Dataset excerpts
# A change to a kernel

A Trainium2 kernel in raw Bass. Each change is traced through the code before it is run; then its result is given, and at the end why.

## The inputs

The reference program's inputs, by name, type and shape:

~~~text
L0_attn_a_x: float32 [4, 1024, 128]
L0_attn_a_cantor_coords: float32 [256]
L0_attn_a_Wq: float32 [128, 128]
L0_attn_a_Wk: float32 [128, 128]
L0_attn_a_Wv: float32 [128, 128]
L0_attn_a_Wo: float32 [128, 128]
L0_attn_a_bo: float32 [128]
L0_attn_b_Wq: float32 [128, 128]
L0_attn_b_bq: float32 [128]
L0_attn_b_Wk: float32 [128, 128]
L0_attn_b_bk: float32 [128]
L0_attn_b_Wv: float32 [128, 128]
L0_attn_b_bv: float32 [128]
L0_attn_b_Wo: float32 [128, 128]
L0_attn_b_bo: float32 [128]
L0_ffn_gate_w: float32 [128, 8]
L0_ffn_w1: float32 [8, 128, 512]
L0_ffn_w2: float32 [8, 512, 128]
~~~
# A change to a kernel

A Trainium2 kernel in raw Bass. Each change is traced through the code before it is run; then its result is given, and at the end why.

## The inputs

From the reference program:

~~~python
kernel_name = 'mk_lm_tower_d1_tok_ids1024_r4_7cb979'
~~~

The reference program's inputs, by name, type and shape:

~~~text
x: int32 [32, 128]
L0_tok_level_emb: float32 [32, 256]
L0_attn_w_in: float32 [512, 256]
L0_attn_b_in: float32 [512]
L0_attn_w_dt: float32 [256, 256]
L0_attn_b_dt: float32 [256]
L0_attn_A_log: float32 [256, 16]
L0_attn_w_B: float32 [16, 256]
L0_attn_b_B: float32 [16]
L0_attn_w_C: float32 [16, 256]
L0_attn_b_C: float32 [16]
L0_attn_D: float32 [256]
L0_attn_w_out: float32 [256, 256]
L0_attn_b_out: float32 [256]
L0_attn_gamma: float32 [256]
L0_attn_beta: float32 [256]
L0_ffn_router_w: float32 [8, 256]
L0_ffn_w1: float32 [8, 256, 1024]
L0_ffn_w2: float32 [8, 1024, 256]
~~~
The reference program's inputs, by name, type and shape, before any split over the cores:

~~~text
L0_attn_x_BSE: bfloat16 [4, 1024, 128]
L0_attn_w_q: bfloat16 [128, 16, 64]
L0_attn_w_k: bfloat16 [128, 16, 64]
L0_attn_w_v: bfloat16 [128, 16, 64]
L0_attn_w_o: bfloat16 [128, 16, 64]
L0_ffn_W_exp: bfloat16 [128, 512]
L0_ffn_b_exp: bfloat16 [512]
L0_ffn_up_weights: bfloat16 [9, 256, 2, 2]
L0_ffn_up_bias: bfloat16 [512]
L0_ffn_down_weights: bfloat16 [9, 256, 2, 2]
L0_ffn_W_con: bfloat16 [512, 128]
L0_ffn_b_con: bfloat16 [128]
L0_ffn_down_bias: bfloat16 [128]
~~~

_Task statement_: After the last line, print all the entries once again, unchanged.

_Exercise result_:
# A change to a kernel

A Trainium2 kernel in raw Bass. Each change is traced through the code before it is run; then its result is given, and at the end why.

## The inputs

The reference program's inputs, by name, type and shape:

~~~text
L0_attn_a_x: float32 [4, 1024, 128]
L0_attn_a_cantor_coords: float32 [256]
L0_attn_a_Wq: float32 [128, 128]
L0_attn_a_Wk: float32 [128, 128]
L0_attn_a_Wv: float32 [128, 128]
L0_attn_a_Wo: float32 [128, 128]
L0_attn_a_bo: float32 [128]
L0_attn_b_Wq: float32 [128, 128]
L0_attn_b_bq: float32 [128]
L0_attn_b_Wk: float32 [128, 128]
L0_attn_b_bk: float32 [128]
L0_attn_b_Wv: float32 [128, 128]
L0_attn_b_bv: float32 [128]
L0_attn_b_Wo: float32 [128, 128]
L0_attn_b_bo: float32 [128]
L0_ffn_gate_w: float32 [128, 8]
L0_ffn_w1: float32 [8, 128, 512]
L0_ffn_w2: float32 [8, 512, 128]
~~~
# A change to a kernel

A Trainium2 kernel in raw Bass. Each change is traced through the code before it is run; then its result is given, and at the end why.

## The inputs

From the reference program:

~~~python
kernel_name = 'mk_lm_tower_d1_tok_ids1024_r4_7cb979'
~~~

The reference program's inputs, by name, type and shape:

~~~text
x: int32 [32, 128]
L0_tok_level_emb: float32 [32, 256]
L0_attn_w_in: float32 [512, 256]
L0_attn_b_in: float32 [512]
L0_attn_w_dt: float32 [256, 256]
L0_attn_b_dt: float32 [256]
L0_attn_A_log: float32 [256, 16]
L0_attn_w_B: float32 [16, 256]
L0_attn_b_B: float32 [16]
L0_attn_w_C: float32 [16, 256]
L0_attn_b_C: float32 [16]
L0_attn_D: float32 [256]
L0_attn_w_out: float32 [256, 256]
L0_attn_b_out: float32 [256]
L0_attn_gamma: float32 [256]
L0_attn_beta: float32 [256]
L0_ffn_router_w: float32 [8, 256]
L0_ffn_w1: float32 [8, 256, 1024]
L0_ffn_w2: float32 [8, 1024, 256]
~~~
The reference program's inputs, by name, type and shape, before any split over the cores:

~~~text
L0_attn_x_BSE: bfloat16 [4, 1024, 128]
L0_attn_w_q: bfloat16 [128, 16, 64]
L0_attn_w_k: bfloat16 [128, 16, 64]
L0_attn_w_v: bfloat16 [128, 16, 64]
L0_attn_w_o: bfloat16 [128, 16, 64]
L0_ffn_W_exp: bfloat16 [128, 512]
L0_ffn_b_exp: bfloat16 [512]
L0_ffn_up_weights: bfloat16 [9, 256, 2, 2]
L0_ffn_up_bias: bfloat16 [512]
L0_ffn_down_weights: bfloat16 [9, 256, 2, 2]
L0_ffn_W_con: bfloat16 [512, 128]
L0_ffn_b_con: bfloat16 [128]
L0_ffn_down_bias: bfloat16 [128]
~~~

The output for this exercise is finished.